I'm now back in the beautiful, mountainous "boonies" where my honey and I now live. After spending a week with my academic colleagues in New Jersey, I fully re-acclimated myself to a more, shall we say, cosmopolitan environment, and I felt a bit sad about leaving. Don't get me wrong, I was excited to see Coffeeboy (and the two cats and Coffeeboy's dad, not to mention the lovely new wheel!), but this switching back and forth from the big ole' northeastern seaboard to the small-town life is definitely a study in contrasts.

Certainly, I've really enjoyed getting a taste of the small-town experience these past three months, but I wonder if a lifetime spent almost entirely in major metropolitan areas hasn't affected me in ways I was hardly aware of. It'll be interesting to see if I like the quiet better for this time surrounded by people, or if I'll miss the people more. The move has certainly been a learning experience, a good one, and I'm looking forward to learning more of what this particular set of contrasts has to teach.

As for this past week, what can I say? In many ways, it was quite stressful, as evidenced by the fact that my stomach felt odd much of the time and I didn't sleep well (whether because of couch-surfing, being away from my own bed, the proposal defense, or the readjustment to grad student life, or all of this, I don't know). Despite the stress, I also had a simply a wonderful week. I got to experience sunny, crisp, cool fall weather with maple leaves blowing and crunching underfoot, something I always love. It felt absolutely great to reconnect with fellow grad students, shoot the breeze with them and faculty about things academic and things non-academic, get advice and feedback from professors, and to attend a workshop/seminar with a visiting scholar. I even feel like things are all right (and fixed if they had been broken) with people I'd parted from awkwardly, and that leaves me much more centered. Now that I know how keenly I can miss the stimulation of intellectual life at the university setting, I can think more clearly about how to take positive steps to alleviate some (but never all) of the loneliness of dissertation-writing.
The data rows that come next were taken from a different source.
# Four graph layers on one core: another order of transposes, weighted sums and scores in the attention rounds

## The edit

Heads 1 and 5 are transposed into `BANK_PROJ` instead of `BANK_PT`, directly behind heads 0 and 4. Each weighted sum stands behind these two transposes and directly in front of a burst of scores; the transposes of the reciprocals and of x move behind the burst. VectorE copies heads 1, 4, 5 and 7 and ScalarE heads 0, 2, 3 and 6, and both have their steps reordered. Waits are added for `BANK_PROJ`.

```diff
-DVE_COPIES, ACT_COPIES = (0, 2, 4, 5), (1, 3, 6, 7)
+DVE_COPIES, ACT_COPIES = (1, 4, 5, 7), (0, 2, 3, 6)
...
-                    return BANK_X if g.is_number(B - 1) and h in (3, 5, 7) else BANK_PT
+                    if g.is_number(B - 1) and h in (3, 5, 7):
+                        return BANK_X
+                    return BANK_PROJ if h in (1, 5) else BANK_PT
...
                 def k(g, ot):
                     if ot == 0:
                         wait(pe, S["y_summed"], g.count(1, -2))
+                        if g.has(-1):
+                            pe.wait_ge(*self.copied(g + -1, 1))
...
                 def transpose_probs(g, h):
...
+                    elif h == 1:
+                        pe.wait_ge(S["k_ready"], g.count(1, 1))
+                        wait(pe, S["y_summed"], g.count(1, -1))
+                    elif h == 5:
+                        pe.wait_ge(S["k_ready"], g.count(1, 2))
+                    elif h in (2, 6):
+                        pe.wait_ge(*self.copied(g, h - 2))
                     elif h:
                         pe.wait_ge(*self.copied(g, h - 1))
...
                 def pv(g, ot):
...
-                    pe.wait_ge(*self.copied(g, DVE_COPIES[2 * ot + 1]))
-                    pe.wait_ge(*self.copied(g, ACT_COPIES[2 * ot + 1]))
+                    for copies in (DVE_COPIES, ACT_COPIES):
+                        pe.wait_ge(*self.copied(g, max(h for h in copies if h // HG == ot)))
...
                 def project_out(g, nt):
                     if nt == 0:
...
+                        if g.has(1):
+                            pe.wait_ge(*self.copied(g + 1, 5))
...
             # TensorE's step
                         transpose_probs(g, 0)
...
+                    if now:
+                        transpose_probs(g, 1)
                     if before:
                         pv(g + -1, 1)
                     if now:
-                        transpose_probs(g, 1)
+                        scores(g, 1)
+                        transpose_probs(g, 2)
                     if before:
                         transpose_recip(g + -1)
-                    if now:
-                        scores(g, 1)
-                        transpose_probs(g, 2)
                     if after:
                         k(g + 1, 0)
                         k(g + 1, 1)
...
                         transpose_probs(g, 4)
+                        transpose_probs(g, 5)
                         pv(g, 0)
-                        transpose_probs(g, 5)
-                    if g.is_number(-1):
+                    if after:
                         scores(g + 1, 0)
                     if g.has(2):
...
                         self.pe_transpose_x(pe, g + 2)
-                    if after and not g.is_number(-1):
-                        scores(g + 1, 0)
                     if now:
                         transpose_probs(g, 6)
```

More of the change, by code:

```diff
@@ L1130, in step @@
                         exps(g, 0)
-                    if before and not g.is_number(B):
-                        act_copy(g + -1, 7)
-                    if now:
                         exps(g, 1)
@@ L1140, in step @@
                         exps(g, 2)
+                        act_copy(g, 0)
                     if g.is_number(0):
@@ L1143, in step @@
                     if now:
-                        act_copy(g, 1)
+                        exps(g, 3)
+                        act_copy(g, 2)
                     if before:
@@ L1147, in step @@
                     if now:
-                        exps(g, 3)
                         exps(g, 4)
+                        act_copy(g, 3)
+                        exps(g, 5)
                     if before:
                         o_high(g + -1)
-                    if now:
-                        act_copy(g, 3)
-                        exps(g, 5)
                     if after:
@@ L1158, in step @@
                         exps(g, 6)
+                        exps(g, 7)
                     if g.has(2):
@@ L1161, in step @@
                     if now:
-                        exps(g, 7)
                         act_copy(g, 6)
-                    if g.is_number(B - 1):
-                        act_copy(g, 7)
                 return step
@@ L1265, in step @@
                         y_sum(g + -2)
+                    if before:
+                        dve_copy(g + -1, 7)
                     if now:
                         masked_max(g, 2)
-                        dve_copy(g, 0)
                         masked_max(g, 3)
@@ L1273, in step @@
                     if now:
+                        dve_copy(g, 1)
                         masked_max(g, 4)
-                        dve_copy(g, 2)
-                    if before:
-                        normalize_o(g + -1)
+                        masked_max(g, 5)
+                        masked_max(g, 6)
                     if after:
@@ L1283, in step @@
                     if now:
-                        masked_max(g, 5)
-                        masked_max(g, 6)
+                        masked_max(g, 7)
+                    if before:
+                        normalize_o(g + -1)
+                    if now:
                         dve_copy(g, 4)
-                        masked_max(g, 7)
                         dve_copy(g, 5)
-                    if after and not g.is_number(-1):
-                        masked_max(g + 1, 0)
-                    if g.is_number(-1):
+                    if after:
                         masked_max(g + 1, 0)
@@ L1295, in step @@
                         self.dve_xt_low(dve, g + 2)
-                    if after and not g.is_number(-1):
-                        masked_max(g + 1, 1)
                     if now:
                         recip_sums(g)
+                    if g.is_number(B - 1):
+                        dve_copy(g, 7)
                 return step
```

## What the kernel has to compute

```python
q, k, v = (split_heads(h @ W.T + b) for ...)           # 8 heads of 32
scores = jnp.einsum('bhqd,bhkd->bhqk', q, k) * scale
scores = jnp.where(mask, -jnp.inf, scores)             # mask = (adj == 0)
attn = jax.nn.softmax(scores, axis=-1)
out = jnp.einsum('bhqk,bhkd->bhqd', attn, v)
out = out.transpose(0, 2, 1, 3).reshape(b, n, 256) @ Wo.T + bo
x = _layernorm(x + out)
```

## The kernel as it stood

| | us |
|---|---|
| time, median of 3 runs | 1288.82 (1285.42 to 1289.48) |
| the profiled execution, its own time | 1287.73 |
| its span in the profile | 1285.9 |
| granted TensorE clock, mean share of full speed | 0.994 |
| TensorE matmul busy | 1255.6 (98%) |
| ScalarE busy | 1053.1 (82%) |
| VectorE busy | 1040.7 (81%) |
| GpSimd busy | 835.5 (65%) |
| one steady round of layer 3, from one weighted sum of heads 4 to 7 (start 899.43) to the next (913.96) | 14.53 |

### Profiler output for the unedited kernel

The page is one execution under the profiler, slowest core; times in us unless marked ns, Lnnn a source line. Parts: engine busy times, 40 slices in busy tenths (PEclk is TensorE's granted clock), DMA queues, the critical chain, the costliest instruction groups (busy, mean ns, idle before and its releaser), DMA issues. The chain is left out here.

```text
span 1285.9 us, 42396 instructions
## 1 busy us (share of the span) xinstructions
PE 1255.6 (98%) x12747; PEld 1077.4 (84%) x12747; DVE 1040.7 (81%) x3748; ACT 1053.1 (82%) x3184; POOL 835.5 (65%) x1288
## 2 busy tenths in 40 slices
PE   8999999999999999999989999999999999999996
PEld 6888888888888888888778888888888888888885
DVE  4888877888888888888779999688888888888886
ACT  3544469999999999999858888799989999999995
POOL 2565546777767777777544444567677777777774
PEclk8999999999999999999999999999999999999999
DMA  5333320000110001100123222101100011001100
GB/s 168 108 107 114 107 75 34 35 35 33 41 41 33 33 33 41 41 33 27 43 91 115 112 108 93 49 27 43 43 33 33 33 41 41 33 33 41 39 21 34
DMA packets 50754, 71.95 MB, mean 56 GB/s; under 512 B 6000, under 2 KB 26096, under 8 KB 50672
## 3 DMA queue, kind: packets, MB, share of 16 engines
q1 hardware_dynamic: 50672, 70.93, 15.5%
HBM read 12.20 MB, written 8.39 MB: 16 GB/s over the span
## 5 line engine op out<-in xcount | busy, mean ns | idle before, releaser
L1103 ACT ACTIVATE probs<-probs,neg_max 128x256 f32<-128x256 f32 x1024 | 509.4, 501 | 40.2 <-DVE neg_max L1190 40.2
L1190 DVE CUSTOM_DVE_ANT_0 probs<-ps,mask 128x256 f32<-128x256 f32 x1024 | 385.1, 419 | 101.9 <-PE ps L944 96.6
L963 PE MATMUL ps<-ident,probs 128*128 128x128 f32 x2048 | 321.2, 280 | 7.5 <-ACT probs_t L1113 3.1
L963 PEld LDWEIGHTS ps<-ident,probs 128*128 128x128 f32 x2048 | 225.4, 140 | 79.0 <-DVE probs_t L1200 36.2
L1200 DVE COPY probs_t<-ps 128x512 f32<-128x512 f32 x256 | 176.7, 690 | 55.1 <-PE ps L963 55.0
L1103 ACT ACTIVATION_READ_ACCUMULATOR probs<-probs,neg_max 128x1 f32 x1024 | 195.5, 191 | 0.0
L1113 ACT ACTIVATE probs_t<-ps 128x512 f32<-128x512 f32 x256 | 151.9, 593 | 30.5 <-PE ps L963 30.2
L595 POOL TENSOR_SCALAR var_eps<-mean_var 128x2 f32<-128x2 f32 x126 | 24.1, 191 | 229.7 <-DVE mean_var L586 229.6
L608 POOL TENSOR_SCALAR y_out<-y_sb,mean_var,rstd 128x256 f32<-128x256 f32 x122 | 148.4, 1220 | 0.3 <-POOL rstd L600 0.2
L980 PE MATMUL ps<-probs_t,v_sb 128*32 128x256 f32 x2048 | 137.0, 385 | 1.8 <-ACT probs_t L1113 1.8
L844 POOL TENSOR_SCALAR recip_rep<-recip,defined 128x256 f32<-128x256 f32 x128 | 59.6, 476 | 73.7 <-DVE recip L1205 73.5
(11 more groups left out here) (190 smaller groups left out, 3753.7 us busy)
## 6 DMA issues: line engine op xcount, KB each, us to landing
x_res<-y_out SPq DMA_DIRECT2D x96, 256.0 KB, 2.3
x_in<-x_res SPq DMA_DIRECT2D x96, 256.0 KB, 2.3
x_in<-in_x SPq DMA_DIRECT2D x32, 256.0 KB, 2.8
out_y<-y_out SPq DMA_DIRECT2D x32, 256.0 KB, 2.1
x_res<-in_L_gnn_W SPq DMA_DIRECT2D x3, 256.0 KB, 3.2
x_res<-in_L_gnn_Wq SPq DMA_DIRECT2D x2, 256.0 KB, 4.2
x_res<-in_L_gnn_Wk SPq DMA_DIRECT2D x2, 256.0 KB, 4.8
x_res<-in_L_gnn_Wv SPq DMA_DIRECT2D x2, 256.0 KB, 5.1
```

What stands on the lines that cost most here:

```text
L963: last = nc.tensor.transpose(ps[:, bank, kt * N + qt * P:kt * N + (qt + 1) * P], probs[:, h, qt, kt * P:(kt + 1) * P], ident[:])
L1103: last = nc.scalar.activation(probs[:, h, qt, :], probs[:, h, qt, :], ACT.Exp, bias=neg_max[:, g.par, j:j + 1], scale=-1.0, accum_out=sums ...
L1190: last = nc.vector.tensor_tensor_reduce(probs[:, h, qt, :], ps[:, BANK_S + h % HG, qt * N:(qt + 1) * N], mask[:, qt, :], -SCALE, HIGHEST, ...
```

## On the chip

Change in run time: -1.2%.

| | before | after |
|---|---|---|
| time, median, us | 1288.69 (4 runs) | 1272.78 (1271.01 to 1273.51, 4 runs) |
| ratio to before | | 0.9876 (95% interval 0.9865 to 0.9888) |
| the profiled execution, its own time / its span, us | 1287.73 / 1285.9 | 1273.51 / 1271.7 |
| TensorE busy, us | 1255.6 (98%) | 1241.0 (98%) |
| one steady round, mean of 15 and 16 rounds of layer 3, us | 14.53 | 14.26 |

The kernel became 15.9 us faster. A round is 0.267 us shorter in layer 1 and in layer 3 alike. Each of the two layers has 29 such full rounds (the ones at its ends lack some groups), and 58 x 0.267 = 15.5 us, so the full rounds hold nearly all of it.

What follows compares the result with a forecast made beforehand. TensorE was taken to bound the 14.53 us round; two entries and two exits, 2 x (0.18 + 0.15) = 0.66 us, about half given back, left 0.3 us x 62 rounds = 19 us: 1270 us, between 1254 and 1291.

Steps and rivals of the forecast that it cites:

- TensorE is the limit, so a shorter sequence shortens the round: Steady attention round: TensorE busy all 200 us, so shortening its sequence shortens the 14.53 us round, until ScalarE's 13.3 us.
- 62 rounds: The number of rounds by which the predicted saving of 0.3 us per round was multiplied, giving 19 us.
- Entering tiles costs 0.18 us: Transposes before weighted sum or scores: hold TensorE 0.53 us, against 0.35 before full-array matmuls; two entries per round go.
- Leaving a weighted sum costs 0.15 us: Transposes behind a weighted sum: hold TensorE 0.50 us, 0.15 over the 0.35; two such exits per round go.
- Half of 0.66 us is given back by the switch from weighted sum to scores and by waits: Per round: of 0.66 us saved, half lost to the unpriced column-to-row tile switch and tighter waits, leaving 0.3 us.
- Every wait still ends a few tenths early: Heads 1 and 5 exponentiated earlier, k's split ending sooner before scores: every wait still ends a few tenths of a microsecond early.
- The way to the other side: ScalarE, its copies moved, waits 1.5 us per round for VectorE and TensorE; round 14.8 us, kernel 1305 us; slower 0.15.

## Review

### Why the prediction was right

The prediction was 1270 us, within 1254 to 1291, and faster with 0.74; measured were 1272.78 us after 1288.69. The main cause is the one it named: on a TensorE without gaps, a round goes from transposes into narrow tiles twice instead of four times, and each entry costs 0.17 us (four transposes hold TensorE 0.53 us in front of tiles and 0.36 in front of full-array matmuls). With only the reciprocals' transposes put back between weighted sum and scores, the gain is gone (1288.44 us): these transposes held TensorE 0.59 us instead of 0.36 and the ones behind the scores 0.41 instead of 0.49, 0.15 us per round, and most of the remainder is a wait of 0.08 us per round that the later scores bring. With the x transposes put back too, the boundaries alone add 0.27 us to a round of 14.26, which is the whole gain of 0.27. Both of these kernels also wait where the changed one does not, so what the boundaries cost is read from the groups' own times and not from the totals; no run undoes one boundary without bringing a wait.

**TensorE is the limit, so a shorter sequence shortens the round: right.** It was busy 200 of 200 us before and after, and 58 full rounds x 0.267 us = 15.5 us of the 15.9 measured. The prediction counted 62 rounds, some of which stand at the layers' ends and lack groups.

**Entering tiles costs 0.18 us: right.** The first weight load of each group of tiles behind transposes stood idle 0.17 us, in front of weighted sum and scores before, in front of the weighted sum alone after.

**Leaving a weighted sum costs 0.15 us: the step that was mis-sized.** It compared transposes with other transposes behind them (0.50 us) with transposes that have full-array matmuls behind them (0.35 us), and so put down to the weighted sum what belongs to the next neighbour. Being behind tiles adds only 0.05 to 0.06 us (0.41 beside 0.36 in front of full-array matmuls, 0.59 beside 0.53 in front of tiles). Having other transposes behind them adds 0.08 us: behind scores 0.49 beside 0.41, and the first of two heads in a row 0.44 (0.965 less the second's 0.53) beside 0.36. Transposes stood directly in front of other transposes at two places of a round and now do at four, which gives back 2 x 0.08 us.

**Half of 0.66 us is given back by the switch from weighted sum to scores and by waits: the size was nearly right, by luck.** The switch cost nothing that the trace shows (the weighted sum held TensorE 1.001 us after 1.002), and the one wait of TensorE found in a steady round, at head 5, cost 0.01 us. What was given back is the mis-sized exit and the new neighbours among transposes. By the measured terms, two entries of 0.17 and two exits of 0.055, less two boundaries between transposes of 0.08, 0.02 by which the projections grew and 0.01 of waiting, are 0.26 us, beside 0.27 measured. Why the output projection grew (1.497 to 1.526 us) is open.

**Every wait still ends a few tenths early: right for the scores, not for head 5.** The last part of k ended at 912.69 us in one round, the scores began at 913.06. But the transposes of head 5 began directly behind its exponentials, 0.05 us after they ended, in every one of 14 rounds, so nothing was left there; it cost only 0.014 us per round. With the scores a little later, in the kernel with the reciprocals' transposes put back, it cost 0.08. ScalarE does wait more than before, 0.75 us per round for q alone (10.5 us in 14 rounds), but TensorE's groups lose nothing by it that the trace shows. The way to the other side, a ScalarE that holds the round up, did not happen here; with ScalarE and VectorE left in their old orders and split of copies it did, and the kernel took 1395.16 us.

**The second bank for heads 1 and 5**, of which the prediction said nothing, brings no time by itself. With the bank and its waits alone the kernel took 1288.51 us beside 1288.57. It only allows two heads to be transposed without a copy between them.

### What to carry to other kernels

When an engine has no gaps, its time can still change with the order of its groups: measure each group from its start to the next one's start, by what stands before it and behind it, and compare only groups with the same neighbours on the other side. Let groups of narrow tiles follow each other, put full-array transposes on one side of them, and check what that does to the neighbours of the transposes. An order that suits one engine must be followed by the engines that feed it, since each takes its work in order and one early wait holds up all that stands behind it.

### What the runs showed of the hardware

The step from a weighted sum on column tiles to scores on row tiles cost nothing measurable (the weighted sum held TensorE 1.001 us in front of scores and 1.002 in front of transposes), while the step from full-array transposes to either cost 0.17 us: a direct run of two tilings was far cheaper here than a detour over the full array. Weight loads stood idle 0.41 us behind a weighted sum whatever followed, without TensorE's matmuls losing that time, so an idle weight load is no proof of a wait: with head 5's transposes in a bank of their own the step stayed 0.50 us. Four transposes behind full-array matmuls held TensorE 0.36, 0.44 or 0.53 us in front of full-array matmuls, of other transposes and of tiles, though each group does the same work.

And perhaps it will give me even more impetus to find perspective in the woods.

Or on the spinning wheel and the needles!


Sheepish Annie said...

I think that a little "change of pace' does us good. I like to shake things up every now and again...well, actually I don't. I tend to stay in my rut. But I always feel better after a change of scenery so I suspect it's good for me. ;)

Glad you had such a successful and enjoyable trip!

Greta_Jane said...

Sorry not to call back. I remembered that I had some grading to do. Oops.

To read what my students wrote, you would think that all of Burough Park spent the 1970s dropping acid.

Danielle said...

A fear of mine about both becoming an academic-- not likely to happen now-- and getting involved with an academic-- far more likely-- is the fact that you likely won't get to choose where you live. Very unsettling and frightening to me.

Jessica said...

Definitely sounds like a big switch for you between environments, but both definitely have their merits. Give yourself some time down there. I think you'll grow to appreciate both. Hope you are enjoying the new wheel!


The_Add_Knitter said...

As an academic and someone who was raised in a large, liberal city and is now living in a conservative semi-rural area, I can completely relate to your posting. My credo: tap in to whatever is good where you live, and get the most out of that aspect of life there, and you'll lead a rich life!